- DVD release cover
- Directed by: Doug Pray
- Written by: Doug Pray Brad Blondheim
- Produced by: Brad Blondheim
- Cinematography: Doug Pray
- Edited by: Doug Pray
- Release dates: March 10, 2007 (South by Southwest Film Festival); June 3, 2008 (United States);
- Running time: 95 minutes
- Country: United States
- Language: English

= Big Rig (film) =

2007 American documentary by Doug Pray

Big Rig is a 2007 documentary film by Doug Pray about long-haul truck drivers. The film consists of a series of interviews with different drivers, focusing on both their personal life stories and also the life and culture of truck drivers in the United States.

==Production==
The film was shot with a crew of three people: director and cameraman Doug Pray, producer Brad Blondheim, and lighting, sound, and general production assistant Jim Dziura.

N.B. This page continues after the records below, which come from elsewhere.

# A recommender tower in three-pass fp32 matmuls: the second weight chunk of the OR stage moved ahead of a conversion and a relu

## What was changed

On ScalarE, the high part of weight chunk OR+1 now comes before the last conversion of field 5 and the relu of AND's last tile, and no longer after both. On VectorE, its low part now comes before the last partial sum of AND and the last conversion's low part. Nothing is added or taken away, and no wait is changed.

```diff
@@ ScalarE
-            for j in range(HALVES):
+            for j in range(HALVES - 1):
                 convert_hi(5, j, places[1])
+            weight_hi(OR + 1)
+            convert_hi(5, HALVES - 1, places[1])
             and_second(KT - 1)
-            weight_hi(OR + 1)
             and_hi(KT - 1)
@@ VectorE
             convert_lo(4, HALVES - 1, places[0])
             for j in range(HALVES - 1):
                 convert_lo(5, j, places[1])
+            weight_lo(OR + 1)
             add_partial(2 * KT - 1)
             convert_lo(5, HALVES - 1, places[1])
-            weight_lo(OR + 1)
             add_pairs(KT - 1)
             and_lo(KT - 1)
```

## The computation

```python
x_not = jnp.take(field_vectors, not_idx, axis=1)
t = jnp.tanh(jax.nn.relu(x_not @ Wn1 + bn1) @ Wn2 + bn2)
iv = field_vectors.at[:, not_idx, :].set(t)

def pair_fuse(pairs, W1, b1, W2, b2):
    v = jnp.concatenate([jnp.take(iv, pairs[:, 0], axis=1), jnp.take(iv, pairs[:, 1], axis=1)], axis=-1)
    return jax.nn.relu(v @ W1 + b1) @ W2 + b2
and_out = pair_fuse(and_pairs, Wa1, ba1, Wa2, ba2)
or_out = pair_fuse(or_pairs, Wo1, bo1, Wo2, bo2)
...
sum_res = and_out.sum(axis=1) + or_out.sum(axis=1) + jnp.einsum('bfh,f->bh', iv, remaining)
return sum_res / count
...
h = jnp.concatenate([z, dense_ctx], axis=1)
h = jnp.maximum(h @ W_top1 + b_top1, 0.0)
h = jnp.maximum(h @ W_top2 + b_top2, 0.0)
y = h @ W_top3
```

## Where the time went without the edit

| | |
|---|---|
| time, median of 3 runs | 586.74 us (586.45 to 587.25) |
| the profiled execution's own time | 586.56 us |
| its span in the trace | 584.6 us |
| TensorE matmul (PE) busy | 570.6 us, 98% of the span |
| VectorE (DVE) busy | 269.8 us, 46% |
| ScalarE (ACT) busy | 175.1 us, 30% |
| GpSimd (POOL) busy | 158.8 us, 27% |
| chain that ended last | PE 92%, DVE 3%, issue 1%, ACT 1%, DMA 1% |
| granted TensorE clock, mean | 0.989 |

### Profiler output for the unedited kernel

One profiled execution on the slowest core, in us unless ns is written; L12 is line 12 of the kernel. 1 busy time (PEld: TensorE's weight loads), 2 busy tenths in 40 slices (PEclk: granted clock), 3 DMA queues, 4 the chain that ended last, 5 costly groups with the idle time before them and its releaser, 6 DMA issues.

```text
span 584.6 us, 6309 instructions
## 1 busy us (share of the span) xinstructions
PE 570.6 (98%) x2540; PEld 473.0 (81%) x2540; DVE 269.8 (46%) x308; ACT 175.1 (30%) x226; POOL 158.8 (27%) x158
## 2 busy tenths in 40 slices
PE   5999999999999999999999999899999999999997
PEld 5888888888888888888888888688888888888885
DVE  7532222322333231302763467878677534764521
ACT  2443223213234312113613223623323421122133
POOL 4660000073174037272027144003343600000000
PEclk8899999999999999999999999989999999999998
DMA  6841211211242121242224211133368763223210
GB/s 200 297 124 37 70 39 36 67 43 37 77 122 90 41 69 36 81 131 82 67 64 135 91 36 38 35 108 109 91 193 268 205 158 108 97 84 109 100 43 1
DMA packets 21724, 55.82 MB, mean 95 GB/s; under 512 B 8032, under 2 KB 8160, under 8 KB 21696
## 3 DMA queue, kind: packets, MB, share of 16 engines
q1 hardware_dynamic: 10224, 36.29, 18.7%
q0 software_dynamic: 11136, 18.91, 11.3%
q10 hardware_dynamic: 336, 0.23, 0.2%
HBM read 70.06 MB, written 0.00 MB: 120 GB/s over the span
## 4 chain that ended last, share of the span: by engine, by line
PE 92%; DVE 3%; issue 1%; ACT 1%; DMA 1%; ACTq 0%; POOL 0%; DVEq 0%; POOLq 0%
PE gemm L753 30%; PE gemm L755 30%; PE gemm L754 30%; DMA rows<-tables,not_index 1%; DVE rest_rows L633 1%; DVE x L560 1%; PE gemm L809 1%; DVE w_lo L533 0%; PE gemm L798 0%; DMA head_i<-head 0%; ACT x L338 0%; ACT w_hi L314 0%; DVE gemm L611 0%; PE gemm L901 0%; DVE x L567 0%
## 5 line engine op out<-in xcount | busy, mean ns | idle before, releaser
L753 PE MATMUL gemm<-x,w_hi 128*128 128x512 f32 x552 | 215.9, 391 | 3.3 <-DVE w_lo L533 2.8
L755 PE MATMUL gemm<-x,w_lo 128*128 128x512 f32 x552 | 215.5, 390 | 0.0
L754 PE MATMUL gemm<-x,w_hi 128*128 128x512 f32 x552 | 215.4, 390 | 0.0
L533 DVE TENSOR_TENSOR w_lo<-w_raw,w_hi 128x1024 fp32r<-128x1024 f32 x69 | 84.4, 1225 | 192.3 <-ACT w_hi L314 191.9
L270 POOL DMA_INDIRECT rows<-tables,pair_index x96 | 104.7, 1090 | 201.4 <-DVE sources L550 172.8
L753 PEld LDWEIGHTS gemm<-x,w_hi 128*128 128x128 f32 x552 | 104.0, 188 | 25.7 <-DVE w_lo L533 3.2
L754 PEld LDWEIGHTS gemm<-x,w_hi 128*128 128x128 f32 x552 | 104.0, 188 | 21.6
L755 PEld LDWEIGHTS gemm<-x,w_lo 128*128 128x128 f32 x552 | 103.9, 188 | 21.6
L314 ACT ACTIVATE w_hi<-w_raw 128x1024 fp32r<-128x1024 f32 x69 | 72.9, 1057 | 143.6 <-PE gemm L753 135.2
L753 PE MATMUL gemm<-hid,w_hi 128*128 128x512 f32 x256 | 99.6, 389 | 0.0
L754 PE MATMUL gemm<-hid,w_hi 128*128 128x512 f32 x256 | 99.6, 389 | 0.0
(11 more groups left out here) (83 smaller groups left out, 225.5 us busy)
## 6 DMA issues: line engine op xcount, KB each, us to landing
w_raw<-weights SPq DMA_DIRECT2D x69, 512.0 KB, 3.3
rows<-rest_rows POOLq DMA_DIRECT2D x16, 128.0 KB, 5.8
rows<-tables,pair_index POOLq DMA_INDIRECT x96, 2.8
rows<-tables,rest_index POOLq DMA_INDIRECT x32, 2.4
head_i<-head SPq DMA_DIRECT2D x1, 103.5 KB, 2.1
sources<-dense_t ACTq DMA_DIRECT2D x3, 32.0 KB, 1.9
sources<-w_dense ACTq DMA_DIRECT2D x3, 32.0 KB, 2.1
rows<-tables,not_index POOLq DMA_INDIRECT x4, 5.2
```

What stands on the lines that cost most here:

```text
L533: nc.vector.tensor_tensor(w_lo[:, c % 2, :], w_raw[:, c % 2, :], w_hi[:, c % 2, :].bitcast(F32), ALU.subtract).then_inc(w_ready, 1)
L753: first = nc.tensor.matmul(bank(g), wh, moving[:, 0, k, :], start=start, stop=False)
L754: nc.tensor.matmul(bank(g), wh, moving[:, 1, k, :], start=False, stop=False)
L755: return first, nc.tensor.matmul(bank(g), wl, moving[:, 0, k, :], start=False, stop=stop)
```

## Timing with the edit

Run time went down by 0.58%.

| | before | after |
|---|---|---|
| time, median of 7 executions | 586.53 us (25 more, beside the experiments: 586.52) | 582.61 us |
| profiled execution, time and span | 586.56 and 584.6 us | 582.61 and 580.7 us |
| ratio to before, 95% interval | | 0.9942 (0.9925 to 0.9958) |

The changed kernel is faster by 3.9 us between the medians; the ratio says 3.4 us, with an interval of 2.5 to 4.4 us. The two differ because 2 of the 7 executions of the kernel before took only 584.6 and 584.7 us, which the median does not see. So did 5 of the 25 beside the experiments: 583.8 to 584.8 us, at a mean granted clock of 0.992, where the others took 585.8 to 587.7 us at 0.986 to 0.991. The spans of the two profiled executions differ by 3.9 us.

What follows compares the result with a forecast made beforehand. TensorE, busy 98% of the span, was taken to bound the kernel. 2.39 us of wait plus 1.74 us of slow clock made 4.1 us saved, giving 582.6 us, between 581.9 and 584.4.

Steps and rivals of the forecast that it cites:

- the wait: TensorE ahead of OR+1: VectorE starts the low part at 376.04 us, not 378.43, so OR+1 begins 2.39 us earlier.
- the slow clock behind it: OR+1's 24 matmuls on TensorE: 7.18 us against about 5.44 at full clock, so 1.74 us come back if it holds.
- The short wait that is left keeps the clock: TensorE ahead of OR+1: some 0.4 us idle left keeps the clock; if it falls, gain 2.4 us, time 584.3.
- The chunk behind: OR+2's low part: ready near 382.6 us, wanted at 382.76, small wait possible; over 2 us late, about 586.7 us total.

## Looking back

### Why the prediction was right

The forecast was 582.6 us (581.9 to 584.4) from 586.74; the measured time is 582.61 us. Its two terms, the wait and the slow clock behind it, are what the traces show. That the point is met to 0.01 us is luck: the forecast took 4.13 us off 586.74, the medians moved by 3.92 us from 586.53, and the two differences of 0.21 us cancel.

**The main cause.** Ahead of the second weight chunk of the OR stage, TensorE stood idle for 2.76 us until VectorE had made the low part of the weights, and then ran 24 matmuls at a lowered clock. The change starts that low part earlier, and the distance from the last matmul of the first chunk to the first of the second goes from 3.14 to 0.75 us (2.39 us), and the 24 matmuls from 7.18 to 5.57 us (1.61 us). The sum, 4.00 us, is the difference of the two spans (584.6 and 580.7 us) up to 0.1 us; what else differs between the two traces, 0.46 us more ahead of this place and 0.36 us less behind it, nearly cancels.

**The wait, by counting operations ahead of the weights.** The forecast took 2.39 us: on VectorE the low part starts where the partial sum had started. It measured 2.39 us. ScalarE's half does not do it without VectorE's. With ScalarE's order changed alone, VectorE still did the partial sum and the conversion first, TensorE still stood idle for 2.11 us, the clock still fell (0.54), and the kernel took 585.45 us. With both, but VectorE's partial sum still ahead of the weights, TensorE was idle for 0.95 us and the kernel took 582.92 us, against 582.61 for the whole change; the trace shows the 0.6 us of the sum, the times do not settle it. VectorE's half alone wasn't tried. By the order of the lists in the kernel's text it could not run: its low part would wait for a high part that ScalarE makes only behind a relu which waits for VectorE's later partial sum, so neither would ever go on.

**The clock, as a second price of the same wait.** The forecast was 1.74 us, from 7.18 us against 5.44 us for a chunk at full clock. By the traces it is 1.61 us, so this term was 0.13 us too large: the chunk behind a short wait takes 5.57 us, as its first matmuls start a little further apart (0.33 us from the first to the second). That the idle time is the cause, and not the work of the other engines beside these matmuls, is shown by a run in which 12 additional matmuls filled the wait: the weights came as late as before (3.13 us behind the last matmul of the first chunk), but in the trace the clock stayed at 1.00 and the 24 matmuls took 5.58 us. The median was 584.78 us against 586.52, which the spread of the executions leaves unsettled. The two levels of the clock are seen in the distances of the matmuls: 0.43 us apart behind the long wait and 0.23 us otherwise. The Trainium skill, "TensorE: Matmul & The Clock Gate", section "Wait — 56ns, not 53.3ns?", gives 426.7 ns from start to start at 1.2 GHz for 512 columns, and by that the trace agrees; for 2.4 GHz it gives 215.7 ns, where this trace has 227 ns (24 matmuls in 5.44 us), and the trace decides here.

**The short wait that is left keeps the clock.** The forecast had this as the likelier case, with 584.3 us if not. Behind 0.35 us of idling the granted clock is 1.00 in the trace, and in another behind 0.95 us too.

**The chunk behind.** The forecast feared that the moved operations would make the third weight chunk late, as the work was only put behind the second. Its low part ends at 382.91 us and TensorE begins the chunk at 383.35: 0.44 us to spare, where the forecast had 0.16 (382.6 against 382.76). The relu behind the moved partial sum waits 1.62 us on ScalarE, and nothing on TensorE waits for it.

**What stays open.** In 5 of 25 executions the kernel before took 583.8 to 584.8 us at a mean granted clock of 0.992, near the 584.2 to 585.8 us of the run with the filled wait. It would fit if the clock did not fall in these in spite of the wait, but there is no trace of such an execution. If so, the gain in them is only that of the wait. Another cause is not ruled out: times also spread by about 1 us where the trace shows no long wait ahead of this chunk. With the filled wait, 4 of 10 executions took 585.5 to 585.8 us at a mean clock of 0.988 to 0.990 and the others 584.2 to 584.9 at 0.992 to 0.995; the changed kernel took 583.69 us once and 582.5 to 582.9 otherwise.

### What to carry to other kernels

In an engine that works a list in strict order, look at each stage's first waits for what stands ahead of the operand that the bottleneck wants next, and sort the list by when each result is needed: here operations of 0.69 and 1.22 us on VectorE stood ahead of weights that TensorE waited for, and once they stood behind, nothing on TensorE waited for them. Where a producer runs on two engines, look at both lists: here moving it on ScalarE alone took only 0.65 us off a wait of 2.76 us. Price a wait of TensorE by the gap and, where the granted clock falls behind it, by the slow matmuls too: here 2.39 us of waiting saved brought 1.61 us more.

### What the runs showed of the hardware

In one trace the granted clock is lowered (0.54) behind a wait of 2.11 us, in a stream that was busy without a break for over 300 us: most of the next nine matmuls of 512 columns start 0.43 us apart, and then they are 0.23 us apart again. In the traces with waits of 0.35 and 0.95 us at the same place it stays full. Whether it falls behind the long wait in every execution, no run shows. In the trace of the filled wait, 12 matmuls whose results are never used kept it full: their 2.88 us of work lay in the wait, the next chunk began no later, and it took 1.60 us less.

Filming took place over four different two-week roadtrips. The crew of three did not schedule interviews with truckers: they would drive into a truck stop in their RV and approach the truckers for interviews. If the driver agreed, Pray would ride as the passenger and interview the driver for the day, while Blondheim followed in the RV. Most of the interviewees were very skeptical of the crew at first, and the crew was repeatedly thrown out of truck stops for soliciting interviews, which is typically not allowed.

Director Pray and producer Blondheim became interested in a trucker documentary after a series of road trips to various concerts during the filming of Pray's Scratch. In 2001, Pray and Blondheim shot and edited a 10-minute film as a proof of concept for the film's production process.

For the film's music, producer Blondheim was inspired by the roots music featured in the film O Brother, Where Art Thou?. One of the music producers from Scratch interested them in the music of Buck 65. The final cut of the film uses several contributions from Buck 65; about one third of this was composed specifically for the film.

The film was shot on a Panasonic Varicam and edited by the director using Final Cut Pro.

In July 2012 it was announced by several in the truck driving community and by a source inside Ocule Films that there will be a sequel to the film, No time frame for when filming or production will begin on the sequel.

==Reception==
The film was an official selection of the Seattle International Film Festival and AFI Fest, and was featured at a handful of other small film festivals. It was released on DVD in late 2008.
The film was and remains a big hit with the trucking community and truck drivers.